The occupiers needed the convicts to repair their equipment and rebuild the pre-trial detention centres where they were going to hold pro-Ukrainian residents of Kherson.
“The occupiers needed the convicts for work – to repair military equipment at colony 90. Because the 90th was a production area, there was all the equipment and the territory, hangars,” says Serhii.
PASSED ON INFORMATION TO THE AFU
The inmates of the Kherson detention centre were looking for an opportunity to help the Ukrainian military from a distance.
Yaroslav Sidorov tells journalists that he met a man to whom he passed on the coordinates of enemy missiles and equipment.
“I hid my phone, deleted all messages, often changed my account, reset the settings so that there was nothing there, completely deleted everything,” says Yaroslav.
The man managed to set up a real spy network in the city: “I had friends in Kherson. We also had people locked up in our cell who already knew where (the Russian army was – transl.) and what, because they were walking around the city. All the points were transmitted and reflected normally.”
Yaroslav says that thanks to his information, the Ukrainian Armed Forces were able to deliver precision strikes on the occupation headquarters: “I recorded and photographed where the warehouses were, where they lived. At my direction, 4 points were hit: 2 warehouses behind the territory of the 90th colony, a boxing training school on the island and a couple of other buildings.”
When the occupiers started looking for prisoners who would surrender their positions, the Ukrainian military asked Yaroslav to do nothing and behave quietly so as not to endanger himself.
“But I took out my phone anyway and did it. They told me in the cell that if they caught you, they would just shoot you,” Yaroslav recalls.
“WHEN THEY PUT YOU UP AGAINST THE WALL TWICE, YOU’RE NOT SCARED ANYMORE”

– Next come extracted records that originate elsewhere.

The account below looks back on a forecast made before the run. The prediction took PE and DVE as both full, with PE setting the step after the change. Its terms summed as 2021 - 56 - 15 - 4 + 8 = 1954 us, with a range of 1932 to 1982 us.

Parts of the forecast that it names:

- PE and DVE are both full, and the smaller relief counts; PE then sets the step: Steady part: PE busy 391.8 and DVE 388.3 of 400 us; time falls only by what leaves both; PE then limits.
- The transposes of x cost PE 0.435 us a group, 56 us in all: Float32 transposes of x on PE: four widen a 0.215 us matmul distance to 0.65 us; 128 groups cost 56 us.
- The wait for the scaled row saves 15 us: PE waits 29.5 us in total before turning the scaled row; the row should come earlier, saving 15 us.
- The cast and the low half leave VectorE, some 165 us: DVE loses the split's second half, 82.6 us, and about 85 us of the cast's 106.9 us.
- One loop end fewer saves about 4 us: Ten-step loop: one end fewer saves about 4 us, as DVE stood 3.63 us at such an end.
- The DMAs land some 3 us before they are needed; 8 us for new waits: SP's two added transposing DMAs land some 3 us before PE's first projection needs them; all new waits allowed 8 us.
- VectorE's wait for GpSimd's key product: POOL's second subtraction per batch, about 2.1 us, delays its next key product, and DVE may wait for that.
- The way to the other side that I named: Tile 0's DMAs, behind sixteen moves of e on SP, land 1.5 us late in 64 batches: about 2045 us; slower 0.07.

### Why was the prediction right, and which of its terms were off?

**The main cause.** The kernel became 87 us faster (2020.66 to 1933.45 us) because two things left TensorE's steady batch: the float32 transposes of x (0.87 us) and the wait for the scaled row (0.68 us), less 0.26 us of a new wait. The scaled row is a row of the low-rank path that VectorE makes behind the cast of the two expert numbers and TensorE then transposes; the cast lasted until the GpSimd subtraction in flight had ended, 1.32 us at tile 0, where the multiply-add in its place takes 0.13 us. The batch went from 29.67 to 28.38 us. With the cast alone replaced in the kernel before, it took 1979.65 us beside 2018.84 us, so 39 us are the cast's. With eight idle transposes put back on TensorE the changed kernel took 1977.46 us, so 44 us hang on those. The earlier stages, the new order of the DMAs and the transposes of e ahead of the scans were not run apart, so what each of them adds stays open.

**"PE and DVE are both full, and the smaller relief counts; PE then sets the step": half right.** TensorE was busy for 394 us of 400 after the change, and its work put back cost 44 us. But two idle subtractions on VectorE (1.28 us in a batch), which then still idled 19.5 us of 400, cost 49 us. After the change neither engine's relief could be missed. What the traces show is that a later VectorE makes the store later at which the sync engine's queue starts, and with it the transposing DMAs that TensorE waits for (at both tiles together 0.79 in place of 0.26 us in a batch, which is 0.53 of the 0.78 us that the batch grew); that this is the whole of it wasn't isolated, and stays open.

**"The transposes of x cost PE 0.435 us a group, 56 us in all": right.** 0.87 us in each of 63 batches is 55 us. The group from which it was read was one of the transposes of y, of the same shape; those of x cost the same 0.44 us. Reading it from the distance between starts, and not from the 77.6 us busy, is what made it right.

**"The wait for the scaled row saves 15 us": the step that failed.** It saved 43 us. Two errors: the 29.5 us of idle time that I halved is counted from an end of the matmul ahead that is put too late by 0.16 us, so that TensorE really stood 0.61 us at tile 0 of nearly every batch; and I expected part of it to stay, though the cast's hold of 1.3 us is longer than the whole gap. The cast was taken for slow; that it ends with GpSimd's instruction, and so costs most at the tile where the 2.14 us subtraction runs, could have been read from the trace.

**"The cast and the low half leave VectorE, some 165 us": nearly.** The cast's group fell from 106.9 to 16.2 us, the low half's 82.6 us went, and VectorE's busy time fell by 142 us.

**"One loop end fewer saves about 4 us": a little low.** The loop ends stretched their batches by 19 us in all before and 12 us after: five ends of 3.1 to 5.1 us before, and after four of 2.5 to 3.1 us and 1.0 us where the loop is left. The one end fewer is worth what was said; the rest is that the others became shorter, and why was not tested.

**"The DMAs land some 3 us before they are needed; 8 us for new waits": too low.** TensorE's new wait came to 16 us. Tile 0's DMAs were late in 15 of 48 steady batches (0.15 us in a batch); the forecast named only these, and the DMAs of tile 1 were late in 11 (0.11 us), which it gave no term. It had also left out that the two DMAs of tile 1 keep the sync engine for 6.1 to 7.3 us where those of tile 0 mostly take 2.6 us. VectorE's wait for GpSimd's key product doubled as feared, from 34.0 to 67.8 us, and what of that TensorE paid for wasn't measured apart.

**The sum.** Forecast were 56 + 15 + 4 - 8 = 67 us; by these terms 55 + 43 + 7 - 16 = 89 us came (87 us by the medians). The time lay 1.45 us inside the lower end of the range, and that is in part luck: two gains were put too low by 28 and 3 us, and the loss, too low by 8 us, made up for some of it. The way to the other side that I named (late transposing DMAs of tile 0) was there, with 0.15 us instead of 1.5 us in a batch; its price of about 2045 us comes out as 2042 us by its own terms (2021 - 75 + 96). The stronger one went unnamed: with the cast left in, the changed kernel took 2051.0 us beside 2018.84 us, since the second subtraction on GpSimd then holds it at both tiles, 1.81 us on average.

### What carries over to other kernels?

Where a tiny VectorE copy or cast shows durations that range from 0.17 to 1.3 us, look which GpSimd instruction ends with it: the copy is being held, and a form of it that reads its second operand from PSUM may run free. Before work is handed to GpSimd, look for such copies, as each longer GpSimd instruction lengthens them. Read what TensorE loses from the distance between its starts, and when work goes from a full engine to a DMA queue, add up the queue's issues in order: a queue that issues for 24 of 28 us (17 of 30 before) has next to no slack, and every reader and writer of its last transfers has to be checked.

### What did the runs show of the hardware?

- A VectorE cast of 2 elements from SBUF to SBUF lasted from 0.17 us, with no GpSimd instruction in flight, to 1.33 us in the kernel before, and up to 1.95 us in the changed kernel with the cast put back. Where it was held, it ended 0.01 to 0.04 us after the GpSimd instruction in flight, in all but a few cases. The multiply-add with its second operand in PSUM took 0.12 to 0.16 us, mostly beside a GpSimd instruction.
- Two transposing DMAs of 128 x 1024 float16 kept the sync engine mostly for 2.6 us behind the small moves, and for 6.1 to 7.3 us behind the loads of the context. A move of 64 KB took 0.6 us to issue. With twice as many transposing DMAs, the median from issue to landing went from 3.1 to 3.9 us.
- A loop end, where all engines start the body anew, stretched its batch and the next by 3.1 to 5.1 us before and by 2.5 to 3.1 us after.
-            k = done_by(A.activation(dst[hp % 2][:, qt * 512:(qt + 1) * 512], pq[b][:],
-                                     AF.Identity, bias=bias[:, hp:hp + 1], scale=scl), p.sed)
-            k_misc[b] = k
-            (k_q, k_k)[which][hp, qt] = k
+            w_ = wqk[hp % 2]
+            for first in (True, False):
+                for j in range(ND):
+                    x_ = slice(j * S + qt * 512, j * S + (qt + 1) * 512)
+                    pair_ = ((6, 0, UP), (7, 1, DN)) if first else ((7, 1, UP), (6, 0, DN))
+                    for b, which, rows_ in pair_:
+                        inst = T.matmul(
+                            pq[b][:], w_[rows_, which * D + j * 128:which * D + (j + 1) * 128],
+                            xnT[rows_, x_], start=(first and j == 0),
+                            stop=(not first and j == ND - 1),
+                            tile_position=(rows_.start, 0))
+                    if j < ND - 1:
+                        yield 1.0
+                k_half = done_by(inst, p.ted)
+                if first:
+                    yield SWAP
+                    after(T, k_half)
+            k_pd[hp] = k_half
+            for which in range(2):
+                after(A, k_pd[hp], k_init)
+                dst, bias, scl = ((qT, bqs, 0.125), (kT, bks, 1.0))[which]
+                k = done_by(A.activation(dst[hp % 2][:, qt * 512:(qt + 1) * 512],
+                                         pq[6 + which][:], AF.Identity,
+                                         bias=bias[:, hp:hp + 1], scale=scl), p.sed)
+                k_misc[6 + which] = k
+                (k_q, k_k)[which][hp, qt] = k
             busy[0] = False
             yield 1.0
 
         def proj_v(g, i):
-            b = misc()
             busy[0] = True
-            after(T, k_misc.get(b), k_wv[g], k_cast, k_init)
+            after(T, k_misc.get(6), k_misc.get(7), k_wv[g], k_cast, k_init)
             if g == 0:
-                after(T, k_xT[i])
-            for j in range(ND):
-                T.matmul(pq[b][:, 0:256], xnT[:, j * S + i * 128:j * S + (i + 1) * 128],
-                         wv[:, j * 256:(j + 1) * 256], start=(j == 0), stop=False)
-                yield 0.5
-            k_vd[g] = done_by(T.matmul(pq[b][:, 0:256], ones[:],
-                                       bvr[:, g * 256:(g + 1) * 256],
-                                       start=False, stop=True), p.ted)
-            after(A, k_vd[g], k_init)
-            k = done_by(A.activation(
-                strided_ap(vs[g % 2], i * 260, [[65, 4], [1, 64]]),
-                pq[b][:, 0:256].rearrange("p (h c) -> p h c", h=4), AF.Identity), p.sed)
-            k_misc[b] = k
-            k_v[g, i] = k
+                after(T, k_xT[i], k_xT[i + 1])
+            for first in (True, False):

Serhii Holovko also passed information about the occupiers by phone. The man communicated with his family and the real, pre-occupation management of the detention centre, which the Russians replaced with their own.
Serhii says he did not think about the danger he faced if he was exposed: “First you do it, and then you think… You understand that when you are put up against the wall (with a threat to be shot – transl.) twice, you are not afraid of anything. Without knowing why, just like that” (Crying – ed.).
For a month, the occupiers were looking for those who passed information to the Ukrainian military. On 5 November 2022, two Chechens came to the cell for Yaroslav Sidorov, along with the head of the regime.
“They started beating me… They hit me from behind with something, cut my head and I fell down. Oleksandr Kovalchuk (according to Yaroslav, he was the head of the detention centre regime – ed.) stood in front of me, and the Chechens stood behind me. And he had a syringe like they show in films, with these rings, like “truth serum”, he said: “Tell me, because now…”, Yaroslav recalls.
The occupiers took the man with a bag over his head to an industrial area, made him kneel in front of a dug hole, and began to extract a confession.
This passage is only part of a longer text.